Liquid Legends: The Counterpick

May 02 2021




Moving Past the One Tap






Unlike the two spacies (Fox and Falco), Melee’s mainstay floaties were not created equal. Puff is solidly better than Peach in a lot of respects and wins the matchup pretty handily. (To see that in action, see TurnDownForWalt’s video below. This is one of his best videos.)









According to Liquipedia’s records, across the decade-long rivalry the two had, Armada picked Peach against Hungrybox just once: at Apex 2010, where he lost in Winners and Grand Finals 5-0.



In 2010, the era of the 5 gods was just about in full formation. That year specifically, Hungrybox was in a great position. The only player he really feared was Mang0, who spent the year sandbagging by playing secondaries. Hbox had a solid read on Mew2King, was brutalizing PPMD, and for Armada, a 60-40 matchup.



While set scores won’t lie, they will mislead. Despite two 3-0’s and a very good matchup, Armada at least made Hungrybox sweat, bringing every game except one to a lost stock situation. In two games, Hungrybox had to clutch things out from fairly deep deficits.



True to his title, Armada was a god of the game and he juiced the losing matchup as much as he could. In the TDFW video above, at about 8 minutes Walt highlights Llod’s strategy to throw turnips directly upward as a way to keep stage control. Armada was doing something similar (albeit less refined) back at Apex 2010.








Still, Armada’s exceptionally strong theory of the game couldn’t carry him past Hungrybox and it couldn’t carry him past Mang0’s Puff either.

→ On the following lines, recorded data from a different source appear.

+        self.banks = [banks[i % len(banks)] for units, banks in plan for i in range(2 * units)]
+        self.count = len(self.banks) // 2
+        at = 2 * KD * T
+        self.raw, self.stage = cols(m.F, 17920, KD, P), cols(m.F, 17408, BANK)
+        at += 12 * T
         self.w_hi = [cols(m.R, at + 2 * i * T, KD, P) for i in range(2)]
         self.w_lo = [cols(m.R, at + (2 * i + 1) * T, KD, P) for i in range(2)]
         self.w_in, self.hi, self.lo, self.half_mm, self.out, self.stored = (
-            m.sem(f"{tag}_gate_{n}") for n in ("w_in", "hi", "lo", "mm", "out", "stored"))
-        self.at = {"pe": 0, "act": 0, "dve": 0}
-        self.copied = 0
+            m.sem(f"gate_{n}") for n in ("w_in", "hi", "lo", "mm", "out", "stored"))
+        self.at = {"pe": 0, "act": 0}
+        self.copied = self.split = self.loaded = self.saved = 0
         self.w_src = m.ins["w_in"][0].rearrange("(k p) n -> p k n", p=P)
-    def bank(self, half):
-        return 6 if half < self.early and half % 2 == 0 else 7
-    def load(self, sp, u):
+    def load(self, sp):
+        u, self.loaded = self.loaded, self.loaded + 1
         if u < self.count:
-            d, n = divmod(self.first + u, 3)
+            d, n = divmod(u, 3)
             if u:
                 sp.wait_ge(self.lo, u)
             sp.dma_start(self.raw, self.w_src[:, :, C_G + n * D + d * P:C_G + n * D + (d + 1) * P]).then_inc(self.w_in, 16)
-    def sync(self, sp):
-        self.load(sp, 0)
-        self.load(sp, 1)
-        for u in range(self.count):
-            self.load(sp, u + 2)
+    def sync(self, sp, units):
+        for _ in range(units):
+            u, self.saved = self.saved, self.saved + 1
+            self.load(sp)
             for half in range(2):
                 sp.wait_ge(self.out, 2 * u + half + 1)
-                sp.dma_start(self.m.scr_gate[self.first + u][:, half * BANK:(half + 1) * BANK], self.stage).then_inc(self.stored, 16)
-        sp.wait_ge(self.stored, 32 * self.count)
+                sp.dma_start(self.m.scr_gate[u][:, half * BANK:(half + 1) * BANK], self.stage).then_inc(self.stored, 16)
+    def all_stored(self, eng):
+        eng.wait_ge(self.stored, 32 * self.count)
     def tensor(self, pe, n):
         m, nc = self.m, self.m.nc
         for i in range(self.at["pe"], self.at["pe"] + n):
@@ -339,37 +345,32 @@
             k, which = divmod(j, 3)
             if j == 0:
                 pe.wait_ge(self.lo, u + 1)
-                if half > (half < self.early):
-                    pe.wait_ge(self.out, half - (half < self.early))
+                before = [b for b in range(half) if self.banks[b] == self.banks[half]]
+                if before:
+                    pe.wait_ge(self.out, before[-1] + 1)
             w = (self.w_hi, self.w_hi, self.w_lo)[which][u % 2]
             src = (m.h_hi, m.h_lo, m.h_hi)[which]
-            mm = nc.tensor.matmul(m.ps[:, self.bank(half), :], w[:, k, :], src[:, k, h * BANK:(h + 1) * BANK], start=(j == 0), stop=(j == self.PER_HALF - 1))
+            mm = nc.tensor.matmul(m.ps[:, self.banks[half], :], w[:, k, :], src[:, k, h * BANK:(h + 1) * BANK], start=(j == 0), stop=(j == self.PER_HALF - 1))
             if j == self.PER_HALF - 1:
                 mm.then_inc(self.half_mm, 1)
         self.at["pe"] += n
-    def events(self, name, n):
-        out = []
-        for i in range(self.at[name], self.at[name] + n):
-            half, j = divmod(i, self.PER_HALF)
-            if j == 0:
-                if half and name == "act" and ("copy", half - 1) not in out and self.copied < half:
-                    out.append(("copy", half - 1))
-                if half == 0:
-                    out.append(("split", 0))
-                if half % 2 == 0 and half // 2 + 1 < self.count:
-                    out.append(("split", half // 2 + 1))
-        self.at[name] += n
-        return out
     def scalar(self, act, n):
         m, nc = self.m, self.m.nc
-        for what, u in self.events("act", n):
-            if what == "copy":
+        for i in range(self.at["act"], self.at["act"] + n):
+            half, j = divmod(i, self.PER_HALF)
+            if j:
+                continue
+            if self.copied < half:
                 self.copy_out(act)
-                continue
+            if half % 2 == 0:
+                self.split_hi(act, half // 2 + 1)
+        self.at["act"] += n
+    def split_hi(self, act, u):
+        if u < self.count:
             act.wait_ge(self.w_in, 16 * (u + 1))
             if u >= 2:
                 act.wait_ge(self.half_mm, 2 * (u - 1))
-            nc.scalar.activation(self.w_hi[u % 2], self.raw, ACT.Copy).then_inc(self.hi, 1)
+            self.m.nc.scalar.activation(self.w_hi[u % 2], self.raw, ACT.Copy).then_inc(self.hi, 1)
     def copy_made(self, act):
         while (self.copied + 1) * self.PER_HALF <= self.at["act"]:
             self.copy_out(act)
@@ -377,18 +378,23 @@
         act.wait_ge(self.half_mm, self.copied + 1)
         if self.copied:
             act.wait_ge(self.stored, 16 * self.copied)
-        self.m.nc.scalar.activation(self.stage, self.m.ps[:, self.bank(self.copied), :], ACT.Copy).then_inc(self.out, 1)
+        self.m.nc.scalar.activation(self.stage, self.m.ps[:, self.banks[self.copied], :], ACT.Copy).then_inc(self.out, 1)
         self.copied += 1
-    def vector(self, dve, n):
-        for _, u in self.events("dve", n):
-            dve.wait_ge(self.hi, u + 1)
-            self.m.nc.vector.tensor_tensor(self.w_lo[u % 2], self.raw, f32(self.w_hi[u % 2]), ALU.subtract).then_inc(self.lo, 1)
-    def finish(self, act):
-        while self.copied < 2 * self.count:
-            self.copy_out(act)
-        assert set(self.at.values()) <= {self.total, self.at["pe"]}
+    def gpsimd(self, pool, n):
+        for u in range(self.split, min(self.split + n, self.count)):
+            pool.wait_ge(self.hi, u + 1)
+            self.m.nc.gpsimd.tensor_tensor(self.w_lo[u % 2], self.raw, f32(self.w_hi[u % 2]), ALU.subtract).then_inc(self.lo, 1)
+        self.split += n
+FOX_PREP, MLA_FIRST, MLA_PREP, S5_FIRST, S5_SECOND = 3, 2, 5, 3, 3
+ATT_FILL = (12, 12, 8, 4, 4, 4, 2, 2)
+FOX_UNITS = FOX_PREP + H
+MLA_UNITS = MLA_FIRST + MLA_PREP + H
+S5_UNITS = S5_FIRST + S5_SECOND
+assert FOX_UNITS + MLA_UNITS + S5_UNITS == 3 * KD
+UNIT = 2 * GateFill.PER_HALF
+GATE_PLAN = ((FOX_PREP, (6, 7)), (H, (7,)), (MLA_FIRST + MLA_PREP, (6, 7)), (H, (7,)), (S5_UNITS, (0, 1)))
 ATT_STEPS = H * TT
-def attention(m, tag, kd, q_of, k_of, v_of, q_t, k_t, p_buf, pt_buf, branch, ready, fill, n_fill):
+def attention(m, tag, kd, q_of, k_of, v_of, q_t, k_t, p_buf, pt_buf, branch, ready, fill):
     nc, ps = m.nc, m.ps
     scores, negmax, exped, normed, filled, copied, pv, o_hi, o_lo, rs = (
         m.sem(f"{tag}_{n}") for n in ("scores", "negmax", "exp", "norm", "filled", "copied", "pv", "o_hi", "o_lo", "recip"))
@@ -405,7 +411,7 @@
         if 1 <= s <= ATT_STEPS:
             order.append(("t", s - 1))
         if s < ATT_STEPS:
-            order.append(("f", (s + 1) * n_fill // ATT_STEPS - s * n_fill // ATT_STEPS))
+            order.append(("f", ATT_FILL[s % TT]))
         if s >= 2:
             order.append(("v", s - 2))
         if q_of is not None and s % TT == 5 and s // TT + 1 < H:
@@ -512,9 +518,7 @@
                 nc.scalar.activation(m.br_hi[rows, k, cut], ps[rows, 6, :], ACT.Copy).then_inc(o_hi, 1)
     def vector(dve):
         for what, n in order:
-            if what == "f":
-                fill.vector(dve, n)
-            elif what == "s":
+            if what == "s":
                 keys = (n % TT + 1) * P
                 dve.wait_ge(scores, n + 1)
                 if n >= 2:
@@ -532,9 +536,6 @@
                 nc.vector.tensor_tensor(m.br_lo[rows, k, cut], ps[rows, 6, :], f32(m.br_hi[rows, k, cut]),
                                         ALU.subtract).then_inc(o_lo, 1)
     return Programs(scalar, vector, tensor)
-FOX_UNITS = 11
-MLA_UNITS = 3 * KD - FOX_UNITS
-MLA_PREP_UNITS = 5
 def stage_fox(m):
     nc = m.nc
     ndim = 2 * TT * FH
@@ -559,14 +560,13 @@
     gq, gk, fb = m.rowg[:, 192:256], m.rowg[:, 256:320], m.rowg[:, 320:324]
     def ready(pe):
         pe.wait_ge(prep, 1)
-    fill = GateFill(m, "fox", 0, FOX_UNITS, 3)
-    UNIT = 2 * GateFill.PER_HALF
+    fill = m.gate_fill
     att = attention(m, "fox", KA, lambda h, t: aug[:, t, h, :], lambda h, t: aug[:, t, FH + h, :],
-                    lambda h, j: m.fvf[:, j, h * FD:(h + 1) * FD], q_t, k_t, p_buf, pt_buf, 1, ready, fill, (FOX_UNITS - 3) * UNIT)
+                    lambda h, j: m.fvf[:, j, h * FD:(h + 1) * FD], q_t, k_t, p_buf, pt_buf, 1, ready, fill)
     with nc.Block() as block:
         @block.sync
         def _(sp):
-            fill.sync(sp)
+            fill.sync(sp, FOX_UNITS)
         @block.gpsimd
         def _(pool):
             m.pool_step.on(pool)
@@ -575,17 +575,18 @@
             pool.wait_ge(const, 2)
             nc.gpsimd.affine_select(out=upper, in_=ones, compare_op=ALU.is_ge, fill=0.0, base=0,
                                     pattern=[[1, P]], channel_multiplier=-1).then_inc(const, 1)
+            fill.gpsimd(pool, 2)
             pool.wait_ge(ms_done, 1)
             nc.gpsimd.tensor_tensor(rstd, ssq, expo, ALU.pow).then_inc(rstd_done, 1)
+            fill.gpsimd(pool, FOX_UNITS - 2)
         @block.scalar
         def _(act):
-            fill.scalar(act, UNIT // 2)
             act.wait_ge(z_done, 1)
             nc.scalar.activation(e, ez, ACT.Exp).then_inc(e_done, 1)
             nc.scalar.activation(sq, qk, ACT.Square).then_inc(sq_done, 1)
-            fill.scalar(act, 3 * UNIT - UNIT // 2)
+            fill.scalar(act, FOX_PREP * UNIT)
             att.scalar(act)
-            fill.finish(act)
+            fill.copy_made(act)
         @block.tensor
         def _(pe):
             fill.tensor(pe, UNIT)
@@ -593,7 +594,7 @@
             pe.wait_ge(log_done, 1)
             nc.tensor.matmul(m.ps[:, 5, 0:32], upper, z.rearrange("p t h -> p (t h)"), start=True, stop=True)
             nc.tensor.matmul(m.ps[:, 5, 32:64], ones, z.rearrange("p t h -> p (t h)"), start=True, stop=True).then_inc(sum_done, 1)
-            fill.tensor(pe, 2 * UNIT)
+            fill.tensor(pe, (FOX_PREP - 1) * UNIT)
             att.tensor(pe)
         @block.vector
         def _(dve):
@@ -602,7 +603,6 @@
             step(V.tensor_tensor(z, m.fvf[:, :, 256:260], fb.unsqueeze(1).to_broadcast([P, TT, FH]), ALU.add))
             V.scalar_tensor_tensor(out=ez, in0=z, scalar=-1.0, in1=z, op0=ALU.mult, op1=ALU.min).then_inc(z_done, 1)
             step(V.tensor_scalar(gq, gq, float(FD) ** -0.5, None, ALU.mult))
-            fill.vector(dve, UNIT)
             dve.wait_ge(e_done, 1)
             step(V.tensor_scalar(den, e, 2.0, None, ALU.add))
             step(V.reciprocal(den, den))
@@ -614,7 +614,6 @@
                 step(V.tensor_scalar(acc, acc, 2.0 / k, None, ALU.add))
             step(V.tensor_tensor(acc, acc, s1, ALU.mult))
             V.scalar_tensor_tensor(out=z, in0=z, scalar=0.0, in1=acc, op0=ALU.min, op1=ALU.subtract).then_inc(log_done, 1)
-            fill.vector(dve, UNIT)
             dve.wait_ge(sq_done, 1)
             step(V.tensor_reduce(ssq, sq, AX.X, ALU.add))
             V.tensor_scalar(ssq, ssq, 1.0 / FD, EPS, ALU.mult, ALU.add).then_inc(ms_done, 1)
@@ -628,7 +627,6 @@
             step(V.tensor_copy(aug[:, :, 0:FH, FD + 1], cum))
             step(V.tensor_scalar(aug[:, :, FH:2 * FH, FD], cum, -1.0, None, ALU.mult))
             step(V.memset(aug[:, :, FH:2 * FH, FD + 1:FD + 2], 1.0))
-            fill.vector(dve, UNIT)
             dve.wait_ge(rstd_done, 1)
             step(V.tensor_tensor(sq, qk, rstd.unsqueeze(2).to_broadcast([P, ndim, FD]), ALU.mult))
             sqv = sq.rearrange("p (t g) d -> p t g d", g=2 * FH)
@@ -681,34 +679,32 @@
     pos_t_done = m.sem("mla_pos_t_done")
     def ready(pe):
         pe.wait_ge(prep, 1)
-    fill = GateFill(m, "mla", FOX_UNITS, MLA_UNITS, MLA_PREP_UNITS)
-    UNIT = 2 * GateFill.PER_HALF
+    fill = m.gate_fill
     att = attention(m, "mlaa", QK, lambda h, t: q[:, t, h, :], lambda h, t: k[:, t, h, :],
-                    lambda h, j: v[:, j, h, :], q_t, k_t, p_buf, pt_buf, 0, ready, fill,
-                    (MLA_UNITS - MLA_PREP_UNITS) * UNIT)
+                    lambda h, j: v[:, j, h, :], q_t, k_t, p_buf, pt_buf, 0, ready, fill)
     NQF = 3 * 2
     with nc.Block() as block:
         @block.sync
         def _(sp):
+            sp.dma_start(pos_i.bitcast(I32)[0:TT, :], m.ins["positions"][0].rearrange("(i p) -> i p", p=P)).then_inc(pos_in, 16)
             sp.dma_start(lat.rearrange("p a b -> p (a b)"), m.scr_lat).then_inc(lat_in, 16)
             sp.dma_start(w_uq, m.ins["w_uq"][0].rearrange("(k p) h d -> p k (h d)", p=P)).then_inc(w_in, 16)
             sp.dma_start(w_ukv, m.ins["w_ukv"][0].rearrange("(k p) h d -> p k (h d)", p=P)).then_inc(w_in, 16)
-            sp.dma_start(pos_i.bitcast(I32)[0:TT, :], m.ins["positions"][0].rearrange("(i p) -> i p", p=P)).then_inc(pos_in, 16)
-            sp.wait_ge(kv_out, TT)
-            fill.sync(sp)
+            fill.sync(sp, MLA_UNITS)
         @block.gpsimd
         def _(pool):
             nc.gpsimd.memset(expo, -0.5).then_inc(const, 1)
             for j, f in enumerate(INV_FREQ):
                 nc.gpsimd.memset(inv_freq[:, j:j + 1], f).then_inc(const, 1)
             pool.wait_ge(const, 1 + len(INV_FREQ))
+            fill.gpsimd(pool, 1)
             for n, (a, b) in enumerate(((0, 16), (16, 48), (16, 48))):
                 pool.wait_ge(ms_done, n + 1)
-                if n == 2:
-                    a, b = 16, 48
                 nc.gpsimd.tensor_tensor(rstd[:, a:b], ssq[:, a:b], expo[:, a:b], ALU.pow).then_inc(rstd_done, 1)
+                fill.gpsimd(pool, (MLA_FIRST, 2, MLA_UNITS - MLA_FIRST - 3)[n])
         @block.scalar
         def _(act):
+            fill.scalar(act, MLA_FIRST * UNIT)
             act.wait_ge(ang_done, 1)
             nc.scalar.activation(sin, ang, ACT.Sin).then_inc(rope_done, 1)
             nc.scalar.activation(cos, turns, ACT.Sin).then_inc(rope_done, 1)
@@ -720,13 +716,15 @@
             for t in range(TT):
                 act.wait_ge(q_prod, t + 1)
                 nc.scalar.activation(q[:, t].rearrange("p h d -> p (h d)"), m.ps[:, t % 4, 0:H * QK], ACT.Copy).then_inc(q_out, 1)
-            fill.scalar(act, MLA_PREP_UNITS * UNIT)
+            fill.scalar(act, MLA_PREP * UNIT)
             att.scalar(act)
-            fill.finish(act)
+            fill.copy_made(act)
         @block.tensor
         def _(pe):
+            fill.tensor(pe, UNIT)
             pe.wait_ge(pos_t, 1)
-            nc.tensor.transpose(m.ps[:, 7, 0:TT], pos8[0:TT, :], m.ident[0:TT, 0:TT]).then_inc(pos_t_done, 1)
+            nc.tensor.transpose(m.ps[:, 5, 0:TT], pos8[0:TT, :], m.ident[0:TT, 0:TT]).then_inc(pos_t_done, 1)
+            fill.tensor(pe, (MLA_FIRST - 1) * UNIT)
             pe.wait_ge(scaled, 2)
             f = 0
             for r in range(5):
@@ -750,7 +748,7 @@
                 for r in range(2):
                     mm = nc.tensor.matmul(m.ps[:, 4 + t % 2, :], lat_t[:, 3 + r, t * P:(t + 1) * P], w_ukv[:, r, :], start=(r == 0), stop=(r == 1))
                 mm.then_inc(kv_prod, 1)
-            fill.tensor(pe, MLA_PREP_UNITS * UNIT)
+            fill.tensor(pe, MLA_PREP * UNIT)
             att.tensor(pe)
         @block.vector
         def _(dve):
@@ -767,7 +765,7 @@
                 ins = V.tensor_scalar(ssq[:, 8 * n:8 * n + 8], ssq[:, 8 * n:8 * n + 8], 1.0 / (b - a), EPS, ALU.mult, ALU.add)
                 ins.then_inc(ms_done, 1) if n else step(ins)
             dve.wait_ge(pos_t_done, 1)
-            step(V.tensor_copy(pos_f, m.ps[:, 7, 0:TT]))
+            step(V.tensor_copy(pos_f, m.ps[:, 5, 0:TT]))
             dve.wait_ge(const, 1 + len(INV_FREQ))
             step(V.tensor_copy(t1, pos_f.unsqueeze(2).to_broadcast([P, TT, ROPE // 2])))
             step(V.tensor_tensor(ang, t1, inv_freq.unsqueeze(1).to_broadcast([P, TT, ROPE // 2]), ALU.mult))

“At this point I’m starting to realize: this is not working,” Armada said of Puff in the Melee documentary METAGAME. “Regardless of what people say about the matchup, it’s not working for me and I have to find an answer.”



This character kills floaties



In Melee, the tier list matters. At least, if you want to win tournaments.

Melee wasn’t made with competitive balance in mind and so low tiers and mid tiers have much smaller toolkits and much bigger handicaps than the high and top tiers. So it went for years with Young Link, who has stayed a consistent low-to-mid tier for Melee’s near two-decade lifespan.



However, many mid or low tiers have quirks that can make them effective in certain matchups. For example, Young Link is surprisingly decent against the floaties. To the point where, even now, Puff is Young Link’s best top tier matchup and the only one that’s arguably even.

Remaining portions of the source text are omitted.